At 2:00 am on Sunday, March 8, 2020, the US officially switches from Standard Time (ST) to Daylight Saving Time (DST)—you “spring forward” one hour. On November 1, 2020, the US switches from DST to ST—you “fall back” one hour.
Warning: These time changes can be dangerous to your health. Researchers looked at the rate of heart attacks around the time switches—comparing the seven days right after the switches with the seven days two weeks before and two weeks after the switches…
In spring there was a 5% to 10% increase in heart attacks during the three days after the switch to DST.
In fall there was a significant spike in heart attacks on the Monday after the switch to ST.
The researchers theorized that sleep disruption from switching the clock may hurt the heart by increasing the activity of the sympathetic nervous system, which speeds heart rate, and by increasing the level of cytokines, immune cells that spark inflammation and damage arteries.
Research also shows that the sleep-disturbing switches can cause other health-related problems, including insomnia, daytime fatigue, a decrease in daytime alertness and negative mood states, such as depression and anxiety.
We asked Michael Terman, PhD, one of the world’s leading experts in this field, how to protect your health…
WHO IS MOST VULNERABLE?
Every person has an internal clock that matches wakefulness and sleep-iness with the day-night cycle—a phenomenon called circadian rhythm. The science of how circadian rhythm affects health is called chronobiology—and it has shown that each person has a genetically determined chronotype.
“Owls” are chronotypes that usually go to sleep very late and have difficulty waking up in the morning for a normal workday.
“Larks” feel sleepy at a so-called normal hour of the night (such as 10:00 pm) and wake up easily in the morning.
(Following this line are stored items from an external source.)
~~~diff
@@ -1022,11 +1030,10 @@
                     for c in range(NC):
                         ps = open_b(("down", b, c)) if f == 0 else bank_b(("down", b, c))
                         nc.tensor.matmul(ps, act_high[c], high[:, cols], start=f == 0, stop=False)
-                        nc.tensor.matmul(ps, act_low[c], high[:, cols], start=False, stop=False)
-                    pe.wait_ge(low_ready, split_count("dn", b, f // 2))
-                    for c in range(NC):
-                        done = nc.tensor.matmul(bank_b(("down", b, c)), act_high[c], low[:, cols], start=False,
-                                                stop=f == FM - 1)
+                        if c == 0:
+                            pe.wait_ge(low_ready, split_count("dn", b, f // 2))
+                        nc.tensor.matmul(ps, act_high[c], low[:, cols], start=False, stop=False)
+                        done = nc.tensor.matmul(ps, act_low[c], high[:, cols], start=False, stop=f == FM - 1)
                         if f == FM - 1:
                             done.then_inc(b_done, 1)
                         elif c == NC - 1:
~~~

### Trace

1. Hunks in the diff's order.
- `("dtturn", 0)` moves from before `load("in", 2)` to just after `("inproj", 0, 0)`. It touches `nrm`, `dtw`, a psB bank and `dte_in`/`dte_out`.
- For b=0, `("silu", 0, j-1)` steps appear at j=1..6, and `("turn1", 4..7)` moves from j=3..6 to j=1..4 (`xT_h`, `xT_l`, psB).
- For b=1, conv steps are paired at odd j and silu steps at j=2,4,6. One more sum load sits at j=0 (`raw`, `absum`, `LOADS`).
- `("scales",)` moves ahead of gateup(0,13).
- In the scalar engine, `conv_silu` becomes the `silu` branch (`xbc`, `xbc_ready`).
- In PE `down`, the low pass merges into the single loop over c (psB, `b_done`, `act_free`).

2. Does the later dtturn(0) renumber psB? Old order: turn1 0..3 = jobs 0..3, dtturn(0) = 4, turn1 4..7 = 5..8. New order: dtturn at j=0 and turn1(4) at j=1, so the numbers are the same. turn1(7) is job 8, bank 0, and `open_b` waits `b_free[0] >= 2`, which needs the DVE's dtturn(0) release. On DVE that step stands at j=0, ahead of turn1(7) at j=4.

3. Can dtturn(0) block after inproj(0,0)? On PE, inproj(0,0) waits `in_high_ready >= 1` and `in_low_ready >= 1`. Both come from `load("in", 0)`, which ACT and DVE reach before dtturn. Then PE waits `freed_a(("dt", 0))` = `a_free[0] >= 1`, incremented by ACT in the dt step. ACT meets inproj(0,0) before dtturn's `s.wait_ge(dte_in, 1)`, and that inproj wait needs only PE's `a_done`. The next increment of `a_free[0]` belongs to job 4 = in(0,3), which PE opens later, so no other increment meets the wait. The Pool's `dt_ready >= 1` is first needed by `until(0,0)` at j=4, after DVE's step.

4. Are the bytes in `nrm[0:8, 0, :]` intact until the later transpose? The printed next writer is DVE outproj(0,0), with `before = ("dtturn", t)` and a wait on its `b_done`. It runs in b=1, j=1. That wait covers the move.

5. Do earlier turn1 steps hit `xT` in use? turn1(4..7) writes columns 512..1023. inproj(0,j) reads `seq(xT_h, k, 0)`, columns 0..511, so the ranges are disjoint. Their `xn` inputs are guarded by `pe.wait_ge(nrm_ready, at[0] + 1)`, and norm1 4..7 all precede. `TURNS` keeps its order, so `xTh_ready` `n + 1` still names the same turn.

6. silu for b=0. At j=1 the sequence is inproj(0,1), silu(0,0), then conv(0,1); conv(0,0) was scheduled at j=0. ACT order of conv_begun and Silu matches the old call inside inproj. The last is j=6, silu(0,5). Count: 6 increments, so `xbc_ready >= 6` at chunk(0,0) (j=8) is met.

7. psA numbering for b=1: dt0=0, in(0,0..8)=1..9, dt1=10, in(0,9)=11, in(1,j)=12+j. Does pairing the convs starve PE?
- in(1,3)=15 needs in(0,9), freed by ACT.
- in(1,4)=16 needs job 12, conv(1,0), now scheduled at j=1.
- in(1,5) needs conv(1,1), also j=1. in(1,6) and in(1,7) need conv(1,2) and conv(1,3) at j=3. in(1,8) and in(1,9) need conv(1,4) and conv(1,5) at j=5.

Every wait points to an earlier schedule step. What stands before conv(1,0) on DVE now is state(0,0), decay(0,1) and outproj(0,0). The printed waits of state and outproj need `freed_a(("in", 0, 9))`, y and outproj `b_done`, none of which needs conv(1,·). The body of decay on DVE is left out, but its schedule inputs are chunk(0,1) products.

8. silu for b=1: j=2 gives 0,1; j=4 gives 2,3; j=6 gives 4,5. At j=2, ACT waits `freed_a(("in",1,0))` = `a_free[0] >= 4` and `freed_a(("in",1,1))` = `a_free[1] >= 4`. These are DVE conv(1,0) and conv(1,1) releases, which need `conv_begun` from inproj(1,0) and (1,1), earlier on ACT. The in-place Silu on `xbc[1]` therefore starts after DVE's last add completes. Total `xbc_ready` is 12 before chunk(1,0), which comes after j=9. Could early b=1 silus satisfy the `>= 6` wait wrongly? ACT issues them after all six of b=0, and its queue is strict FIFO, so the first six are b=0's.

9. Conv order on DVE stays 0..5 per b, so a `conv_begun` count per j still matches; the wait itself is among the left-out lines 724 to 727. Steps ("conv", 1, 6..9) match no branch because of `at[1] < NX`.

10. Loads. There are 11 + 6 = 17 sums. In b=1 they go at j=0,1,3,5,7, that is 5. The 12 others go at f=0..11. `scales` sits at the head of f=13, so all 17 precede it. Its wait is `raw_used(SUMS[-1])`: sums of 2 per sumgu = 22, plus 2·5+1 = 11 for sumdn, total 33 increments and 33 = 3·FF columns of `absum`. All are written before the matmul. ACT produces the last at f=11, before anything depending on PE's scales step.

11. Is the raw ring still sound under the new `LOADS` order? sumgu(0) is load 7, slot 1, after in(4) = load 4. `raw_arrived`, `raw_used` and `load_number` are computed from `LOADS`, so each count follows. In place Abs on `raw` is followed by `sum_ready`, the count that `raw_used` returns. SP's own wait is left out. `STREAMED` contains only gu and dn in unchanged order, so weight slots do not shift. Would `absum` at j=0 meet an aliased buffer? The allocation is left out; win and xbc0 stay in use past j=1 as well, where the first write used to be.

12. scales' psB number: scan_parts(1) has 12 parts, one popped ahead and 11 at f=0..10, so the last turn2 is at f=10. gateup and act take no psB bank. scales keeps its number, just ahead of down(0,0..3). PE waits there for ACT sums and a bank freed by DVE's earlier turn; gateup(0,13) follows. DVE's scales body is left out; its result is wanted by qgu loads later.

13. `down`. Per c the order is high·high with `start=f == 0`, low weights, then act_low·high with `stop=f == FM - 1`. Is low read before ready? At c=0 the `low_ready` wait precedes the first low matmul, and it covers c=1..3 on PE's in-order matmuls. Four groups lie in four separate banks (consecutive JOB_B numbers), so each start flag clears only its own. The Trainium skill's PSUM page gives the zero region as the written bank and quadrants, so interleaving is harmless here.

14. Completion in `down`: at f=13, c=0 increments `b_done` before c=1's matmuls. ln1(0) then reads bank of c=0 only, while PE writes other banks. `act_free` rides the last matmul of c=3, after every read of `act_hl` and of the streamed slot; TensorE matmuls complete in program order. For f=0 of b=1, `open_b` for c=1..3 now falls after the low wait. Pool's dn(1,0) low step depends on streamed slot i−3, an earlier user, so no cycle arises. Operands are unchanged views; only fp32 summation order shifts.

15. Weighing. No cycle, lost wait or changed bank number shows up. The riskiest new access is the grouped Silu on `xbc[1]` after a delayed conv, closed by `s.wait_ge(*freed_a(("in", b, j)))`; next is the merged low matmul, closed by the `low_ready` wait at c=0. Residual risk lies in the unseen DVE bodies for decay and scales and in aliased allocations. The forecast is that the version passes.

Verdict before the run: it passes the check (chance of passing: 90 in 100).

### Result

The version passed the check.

The vast majority of the population is somewhere in between an owl and a lark. But about 10% of the population are owls—and they have far more difficulty adjusting to time switches than larks. Owls are more likely to suffer from switch-caused health problems in the days and even weeks afterward.
If you’re not sure whether you’re an owl or a lark—or somewhere in between—go to the Center for Environmental Therapeutics. On the home page, under the pull down “Assessments,” choose “Automated Online Confidential Self-Assessments”…then click on “Your Circadian Rhythm Type,” which will open the “Automated-Morningness-Eveningness Questionnaire.” The 19 questions take about five to 10 minutes to answer, after which you will -receive detailed feedback about your likely chronotype.
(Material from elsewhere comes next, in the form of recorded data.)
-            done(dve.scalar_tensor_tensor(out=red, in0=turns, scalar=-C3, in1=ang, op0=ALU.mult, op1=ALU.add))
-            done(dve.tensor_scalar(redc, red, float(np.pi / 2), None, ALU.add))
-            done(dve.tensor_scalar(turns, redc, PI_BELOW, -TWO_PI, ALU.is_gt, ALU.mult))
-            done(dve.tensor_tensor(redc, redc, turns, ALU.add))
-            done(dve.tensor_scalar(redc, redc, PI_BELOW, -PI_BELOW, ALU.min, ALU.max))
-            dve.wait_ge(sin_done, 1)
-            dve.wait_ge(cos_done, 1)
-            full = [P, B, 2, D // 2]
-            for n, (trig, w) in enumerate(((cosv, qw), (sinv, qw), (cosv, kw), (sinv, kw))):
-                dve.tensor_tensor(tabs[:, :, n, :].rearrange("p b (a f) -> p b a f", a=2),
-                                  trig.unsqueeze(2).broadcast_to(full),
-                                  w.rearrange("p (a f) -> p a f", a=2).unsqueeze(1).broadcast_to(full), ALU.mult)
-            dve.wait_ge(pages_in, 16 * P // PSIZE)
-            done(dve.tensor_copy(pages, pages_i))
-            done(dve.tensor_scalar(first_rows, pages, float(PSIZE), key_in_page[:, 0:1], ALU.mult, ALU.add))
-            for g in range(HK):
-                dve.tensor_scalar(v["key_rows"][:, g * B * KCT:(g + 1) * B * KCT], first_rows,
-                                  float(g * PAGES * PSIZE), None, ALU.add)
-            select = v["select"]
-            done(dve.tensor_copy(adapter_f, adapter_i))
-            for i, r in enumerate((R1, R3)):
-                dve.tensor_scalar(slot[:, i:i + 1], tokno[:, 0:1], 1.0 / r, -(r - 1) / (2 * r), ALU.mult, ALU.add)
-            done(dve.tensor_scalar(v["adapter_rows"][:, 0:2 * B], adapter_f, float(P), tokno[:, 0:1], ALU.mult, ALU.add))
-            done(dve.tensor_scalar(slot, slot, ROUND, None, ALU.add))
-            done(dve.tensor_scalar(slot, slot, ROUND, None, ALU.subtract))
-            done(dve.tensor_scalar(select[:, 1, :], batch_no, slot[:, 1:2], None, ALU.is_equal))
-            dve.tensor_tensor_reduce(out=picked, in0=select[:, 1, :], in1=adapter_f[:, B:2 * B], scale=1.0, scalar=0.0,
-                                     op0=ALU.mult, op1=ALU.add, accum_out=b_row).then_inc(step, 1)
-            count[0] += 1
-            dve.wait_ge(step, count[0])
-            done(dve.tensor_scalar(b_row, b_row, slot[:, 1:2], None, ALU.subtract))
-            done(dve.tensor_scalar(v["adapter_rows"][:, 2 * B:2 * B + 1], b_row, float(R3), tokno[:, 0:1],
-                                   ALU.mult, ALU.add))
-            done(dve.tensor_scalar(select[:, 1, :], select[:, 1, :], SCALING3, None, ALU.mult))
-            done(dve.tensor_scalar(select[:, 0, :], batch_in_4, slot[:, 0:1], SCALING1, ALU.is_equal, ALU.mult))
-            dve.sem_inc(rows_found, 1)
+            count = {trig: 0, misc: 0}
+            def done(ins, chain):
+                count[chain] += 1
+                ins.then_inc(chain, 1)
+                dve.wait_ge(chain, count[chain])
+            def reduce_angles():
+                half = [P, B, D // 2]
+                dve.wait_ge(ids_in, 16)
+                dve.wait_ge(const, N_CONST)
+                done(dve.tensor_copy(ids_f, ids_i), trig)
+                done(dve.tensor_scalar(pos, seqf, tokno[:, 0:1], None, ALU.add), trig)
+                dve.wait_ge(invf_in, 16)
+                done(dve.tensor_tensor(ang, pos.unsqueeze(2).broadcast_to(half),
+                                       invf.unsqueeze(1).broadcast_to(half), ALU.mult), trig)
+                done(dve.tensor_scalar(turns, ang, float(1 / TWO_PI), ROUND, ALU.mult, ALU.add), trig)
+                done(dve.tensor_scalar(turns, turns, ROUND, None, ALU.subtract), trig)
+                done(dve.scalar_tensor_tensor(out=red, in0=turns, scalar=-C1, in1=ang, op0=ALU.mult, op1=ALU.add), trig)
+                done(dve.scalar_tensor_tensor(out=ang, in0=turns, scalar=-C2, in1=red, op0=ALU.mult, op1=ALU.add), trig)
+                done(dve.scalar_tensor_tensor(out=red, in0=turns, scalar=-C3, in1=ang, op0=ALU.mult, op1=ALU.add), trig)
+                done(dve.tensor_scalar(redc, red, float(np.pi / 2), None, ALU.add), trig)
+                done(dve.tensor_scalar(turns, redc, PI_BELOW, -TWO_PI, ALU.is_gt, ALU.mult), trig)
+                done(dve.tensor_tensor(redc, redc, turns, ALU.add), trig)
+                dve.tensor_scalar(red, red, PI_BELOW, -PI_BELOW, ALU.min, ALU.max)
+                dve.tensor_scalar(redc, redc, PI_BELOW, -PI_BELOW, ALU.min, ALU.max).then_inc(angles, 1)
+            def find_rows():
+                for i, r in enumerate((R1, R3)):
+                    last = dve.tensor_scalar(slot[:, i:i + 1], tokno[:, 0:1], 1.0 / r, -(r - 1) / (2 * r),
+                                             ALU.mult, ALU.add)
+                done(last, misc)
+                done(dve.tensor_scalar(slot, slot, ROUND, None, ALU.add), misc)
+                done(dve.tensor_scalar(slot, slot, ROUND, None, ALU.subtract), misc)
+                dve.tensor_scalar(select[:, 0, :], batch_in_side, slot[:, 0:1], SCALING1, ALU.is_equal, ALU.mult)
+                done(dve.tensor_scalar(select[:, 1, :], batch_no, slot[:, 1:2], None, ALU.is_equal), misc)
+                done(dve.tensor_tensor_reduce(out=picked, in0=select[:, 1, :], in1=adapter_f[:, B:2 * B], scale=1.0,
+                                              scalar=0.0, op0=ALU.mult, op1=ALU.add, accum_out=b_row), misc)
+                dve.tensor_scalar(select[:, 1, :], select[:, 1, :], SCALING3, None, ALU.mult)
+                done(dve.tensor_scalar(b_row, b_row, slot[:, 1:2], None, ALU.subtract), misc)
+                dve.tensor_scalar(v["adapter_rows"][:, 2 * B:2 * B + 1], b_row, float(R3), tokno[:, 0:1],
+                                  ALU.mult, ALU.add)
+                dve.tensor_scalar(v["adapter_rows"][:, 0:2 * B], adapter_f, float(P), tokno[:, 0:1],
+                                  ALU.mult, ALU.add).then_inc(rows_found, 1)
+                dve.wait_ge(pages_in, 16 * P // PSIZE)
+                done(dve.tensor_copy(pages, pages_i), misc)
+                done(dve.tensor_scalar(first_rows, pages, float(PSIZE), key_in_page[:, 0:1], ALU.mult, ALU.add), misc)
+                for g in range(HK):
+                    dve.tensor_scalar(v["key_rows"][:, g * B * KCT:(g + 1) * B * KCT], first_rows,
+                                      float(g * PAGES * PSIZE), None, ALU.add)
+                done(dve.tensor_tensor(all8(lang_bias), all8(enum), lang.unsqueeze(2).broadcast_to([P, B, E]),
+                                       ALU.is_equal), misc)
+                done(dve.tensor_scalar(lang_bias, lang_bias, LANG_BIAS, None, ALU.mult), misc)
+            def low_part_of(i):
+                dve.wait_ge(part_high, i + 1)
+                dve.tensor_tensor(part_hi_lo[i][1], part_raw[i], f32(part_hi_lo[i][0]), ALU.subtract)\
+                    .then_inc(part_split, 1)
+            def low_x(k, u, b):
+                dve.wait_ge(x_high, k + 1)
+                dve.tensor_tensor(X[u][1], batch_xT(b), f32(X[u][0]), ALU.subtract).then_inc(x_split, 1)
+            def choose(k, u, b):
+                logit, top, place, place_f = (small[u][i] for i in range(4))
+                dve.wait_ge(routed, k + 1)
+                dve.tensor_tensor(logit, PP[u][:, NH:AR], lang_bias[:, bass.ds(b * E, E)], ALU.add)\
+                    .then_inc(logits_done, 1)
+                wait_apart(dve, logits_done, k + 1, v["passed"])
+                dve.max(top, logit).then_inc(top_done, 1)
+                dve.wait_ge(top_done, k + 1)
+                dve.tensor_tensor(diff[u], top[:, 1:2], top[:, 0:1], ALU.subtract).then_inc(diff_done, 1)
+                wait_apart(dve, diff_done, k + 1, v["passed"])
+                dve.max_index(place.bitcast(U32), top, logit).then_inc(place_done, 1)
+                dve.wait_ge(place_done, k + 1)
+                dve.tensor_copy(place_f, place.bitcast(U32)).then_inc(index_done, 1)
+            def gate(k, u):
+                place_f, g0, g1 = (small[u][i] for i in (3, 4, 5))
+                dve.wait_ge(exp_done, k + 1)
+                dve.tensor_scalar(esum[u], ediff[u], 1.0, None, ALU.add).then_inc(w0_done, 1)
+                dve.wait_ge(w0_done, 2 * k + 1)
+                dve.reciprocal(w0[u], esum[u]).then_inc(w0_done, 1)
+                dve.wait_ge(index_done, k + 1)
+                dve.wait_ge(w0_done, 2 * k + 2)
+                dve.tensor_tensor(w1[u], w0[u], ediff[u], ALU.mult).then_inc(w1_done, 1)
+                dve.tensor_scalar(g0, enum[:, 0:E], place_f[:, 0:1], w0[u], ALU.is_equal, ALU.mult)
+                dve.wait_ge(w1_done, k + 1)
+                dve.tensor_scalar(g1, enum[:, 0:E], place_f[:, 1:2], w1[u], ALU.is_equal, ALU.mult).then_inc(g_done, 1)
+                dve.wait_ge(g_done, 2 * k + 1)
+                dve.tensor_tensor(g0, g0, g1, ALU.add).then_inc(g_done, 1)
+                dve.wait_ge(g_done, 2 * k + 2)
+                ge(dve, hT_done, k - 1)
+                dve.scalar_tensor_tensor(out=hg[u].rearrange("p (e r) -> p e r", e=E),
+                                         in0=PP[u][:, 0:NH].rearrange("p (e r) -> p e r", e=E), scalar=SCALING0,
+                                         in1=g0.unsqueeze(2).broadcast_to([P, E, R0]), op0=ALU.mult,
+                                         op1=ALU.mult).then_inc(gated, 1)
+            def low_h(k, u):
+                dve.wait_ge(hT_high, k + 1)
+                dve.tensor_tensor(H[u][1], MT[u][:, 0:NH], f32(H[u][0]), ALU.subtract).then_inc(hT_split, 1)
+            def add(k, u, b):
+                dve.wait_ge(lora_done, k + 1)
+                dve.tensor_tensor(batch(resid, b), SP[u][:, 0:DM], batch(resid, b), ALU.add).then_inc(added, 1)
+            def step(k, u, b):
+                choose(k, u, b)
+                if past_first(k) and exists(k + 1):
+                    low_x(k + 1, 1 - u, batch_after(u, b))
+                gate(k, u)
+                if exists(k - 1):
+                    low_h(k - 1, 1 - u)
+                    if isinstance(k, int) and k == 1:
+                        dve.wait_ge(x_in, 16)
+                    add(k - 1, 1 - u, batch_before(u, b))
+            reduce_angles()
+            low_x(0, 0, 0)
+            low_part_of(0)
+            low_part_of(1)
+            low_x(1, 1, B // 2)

If you’re an owl, there are many ways to modulate your internal clock so that you’re less vulnerable to health problems from the sudden time switches…
• Gradually set the alarm later. For the fall switch from DST to ST, your goal is to allow your circadian clock to drift one hour later during the week or so after the switch.
If you typically wake up to an alarm clock at 7:00 am, set the alarm for 6:00 am ST on the Sunday morning of the switch, which is when you’ll be inclined to wake up anyway. Over the next six days, set your clock 10 minutes later each day until you arrive at 7:00 am ST.
Reverse this process in the spring, starting six days before the ST to DST switch. Set the alarm 10 minutes earlier each day so that you arrive smoothly at 7:00 am DST on Sunday morning.
• Exercise daily. Daily aerobic exercise helps stabilize the circadian system, preventing an owl’s tendency to go to sleep later and later. It will help manage both time switches. But avoid aerobic exercise in the hours right before sleep, which can cause insomnia.
To help with the spring transition: As soon as the sun starts to rise after 7:00 am, take a brisk 20-minute walk outside right after you wake up, to jump-start your day. This is the best measure owls can take to prevent health problems caused by the March transition from ST to DST.
• Eat regular meals. Owls rarely feel hungry when they first wake up, so they skip breakfast. They then eat a big meal around 1:00 pm and tend to eat again late at night.
Best: Eat breakfast within a half-hour of waking, eat lunch around noon and finish dinner before 8 pm. This helps normalize your circadian rhythm.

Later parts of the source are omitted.